CircRYK acts as a miRNA sponge of miR-330-5p to upregulate VLDLR expression. (A-B) RIP and qRT‒PCR methods were used to assess the binding of circRYK to the AGO2 protein. (C) U87 cells that overexpress circRYK were mixed with a circRYK-specific probe and a negative control (NC) probe to perform the circRIP experiment. The possible miRNAs linked with circRYK were investigated using qRT‒PCR assays.(D) qRT‒PCR was used to confirm the copy numbers of miR-330-5p. (E) Potential binding site sequences between the wild-type (wt) and mutant-type (mut) variants of circRYK and miR-330-5p. (F) Experiments using dual-luciferase reporter assays were conducted to determine the association between circRYK and miR-330-5p. (G) With Pearson’s correlation, the relationship between the expression levels of circRYK and miR-330-5p was examined (r=-0.4013, p = 0.0039). (H) The colocalization of circRYK and miR-330-5p in transfected GBM cells was investigated using FISH. (I) qRT‒PCR was utilized to confirm the expression of miR-330-5p in treated GBM cells. (J) The biological targets of miR-330-5p may include two mRNAs, as shown by a Venn diagram. (K) Conceptual representation of the binding sites between the wild-type (wt) or mutant (mut) VLDLR 3’UTR and miR-330-5p. (L-M) A luciferase reporter assay in GBM cells was utilized to confirm the functional connection between miR-330-5p and VLDLR. Scale bar, 100 μm. Each experiment was performed thrice, and the results are displayed as the mean ± SD (***P < 0.001)
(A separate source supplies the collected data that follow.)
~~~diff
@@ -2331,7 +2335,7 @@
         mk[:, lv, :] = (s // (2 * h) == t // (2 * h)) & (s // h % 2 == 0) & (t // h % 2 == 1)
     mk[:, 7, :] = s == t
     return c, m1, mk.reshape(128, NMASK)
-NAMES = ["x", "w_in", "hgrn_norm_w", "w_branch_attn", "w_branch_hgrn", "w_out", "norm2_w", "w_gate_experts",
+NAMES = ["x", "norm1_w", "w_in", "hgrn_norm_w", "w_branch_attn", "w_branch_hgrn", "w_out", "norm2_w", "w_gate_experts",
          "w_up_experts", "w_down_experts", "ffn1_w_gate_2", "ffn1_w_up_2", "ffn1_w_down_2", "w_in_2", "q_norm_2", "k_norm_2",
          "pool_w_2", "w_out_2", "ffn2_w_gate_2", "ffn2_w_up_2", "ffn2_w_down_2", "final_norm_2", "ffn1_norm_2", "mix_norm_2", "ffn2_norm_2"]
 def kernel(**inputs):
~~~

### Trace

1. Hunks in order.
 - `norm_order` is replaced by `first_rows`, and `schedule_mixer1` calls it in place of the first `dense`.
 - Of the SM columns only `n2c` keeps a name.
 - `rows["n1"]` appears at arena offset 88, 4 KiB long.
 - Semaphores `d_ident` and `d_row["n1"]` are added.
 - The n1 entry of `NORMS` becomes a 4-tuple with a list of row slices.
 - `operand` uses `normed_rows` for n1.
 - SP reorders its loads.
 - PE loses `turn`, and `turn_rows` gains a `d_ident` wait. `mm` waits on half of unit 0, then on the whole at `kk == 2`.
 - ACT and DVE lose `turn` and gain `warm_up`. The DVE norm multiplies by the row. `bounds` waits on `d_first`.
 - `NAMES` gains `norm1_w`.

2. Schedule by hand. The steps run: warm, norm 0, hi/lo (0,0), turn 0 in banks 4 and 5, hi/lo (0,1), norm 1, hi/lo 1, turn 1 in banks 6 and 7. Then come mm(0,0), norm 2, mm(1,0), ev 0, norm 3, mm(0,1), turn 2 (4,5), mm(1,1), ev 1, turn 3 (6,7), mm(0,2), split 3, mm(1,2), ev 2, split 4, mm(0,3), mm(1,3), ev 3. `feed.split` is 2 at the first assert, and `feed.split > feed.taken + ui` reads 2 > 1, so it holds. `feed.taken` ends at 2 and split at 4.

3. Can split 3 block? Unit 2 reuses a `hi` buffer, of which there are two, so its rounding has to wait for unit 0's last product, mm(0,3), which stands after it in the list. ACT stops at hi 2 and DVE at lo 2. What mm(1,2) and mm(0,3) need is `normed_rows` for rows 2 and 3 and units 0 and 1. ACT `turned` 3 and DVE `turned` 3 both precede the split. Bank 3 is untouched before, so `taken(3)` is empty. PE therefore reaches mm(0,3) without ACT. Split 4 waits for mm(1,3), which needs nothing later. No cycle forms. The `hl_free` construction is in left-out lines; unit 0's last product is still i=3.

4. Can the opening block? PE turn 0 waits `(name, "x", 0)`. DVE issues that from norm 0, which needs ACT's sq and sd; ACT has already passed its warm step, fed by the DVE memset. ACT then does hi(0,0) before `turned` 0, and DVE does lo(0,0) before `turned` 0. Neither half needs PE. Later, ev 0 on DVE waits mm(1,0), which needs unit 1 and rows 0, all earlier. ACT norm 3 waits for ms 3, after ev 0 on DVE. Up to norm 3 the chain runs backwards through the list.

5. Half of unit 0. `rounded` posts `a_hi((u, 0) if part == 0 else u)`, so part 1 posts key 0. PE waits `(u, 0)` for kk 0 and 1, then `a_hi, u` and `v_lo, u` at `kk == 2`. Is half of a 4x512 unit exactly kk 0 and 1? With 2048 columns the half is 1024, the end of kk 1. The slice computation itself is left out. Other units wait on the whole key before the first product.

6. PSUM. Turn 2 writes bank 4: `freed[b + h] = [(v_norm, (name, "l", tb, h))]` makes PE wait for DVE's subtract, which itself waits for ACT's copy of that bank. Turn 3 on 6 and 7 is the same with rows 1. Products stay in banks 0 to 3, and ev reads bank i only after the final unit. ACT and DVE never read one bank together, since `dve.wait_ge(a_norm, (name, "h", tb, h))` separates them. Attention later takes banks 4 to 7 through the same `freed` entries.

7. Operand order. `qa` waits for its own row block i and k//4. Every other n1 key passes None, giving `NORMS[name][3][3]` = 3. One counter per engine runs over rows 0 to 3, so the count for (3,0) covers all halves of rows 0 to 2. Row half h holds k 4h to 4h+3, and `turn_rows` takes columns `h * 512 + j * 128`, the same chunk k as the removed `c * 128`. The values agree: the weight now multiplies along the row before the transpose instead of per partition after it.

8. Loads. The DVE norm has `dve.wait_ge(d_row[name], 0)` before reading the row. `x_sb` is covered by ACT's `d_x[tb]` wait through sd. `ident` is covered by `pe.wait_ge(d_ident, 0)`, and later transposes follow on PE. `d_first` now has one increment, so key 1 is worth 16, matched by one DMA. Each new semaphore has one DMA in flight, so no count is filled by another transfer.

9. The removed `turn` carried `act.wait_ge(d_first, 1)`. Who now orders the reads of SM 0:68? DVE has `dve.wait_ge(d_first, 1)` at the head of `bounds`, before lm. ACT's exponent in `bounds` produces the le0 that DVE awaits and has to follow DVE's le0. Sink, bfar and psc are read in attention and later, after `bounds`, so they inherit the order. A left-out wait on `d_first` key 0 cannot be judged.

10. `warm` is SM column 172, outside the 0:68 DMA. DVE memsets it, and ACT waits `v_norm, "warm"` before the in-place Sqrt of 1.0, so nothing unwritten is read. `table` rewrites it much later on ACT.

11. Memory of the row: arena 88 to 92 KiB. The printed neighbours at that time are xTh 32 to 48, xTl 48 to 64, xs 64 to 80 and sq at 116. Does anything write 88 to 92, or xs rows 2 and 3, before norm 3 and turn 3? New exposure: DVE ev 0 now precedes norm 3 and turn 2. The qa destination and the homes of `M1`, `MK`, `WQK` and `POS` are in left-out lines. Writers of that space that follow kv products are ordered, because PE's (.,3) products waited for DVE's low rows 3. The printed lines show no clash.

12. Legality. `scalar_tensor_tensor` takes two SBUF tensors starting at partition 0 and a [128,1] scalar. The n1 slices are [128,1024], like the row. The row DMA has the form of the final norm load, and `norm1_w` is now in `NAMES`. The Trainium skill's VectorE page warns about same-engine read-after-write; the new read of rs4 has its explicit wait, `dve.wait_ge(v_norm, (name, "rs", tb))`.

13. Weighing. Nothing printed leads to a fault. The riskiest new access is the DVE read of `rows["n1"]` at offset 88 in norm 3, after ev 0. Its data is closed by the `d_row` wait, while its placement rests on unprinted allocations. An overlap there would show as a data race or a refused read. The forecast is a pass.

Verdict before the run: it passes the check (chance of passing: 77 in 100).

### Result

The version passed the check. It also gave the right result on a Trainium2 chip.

CircRYK enhances GBM cell EMT and GSC maintenance through the miR-330-5p/VLDLR pathway

We next investigated the influence of the interaction between circRYK and miR-330-5p on the expression of VLDLR, the aggressiveness of GBM cells, and the maintenance of GSCs. To further confirm the reliability of the ceRNA route, we conducted rescue tests. Suppression of circRYK resulted in a considerable reduction in both VLDLR mRNA and protein levels. Moreover, the reversal of the effect induced by circRYK silencing occurred when we inhibited the expression of miR-330-5p in cells with circRYK knockdown (Fig. 6A-C). In terms of functional studies, Transwell, three-dimensional spheroid assays, and wound healing tests confirmed that circRYK downregulation prevented GBM cells from undergoing EMT and that treatment with a miR-330-5p antagomir reversed the effects of circRYK knockdown (Fig. 6D-I and sFig. 3 A-D). Furthermore, we designed an intracranial tumour model to further confirm that the effect of circRYK knockdown on intracranial tumours was reversed when the miR-330-5p antagomir was transfected (Fig. 6J). Additionally, suppression of miR-330-5p prevented the inhibitory effect of circRYK on GSC maintenance (Fig. 6K-L and sFig. 3E-K). These results demonstrated that circRYK acts as a miR-330-5p sponge, regulating VLDLR expression and promoting the development of gliomas.

Fig. 6
figure 6

CircRYK enhances GBM cell EMT and GSC maintenance through the miR-330-5p/VLDLR pathway. (A-B) qRT‒PCR tests were applied to assess the expression levels of VLDLR in GBM cells after the suppression of miR-330-5p alone or in combination with circRYK. (C) In the designated cells, VLDLR was examined using Western blotting, with β-actin serving as a control. (D-E) For analysis of the migration and invasion of cells using the Transwell method, GBM cells were genetically modified with shcircRYK, antagomir-330-5p, or a combination of antagomir-330-5p and shcircRYK. (F-G) For analysis of the invasion of the cells by three-dimensional spheroid assays, shcircRYK, antagomir-330-5p, or antagomir-330-5p and shcircRYK were transfected into U87-GFP and pGBM-1-GFP cells. (H) The wound healing test was utilized to examine the migration of GBM cells that were transfected with shcircRYK, antagomir-330-5p, or both antagomir-330-5p and shcircRYK. (I) Western blotting was utilized to investigate the expression of N-cadherin, Vimentin, and Snail in GBM cells after transfection. (J) The effect of shcircRYK and antagomir-330-5p transfection, either alone or in combination, on the formation of brain tumours was assessed using bioluminescence imaging. (K) The stemness of GSCs after transfection was measured by assessing the proportion of wells exhibiting positive results in a clonogenicity assay. (L) The expression of Oct4, Sox2, and Nanog in U87-GSC and pGBM-1-GSC cells was analysed via Western blotting after transfection; β-actin served as the loading control. Scale bar, 100 μm. Each experiment was performed thrice, and the results are displayed as the mean ± SD (**P < 0.01, ****P < 0.0001)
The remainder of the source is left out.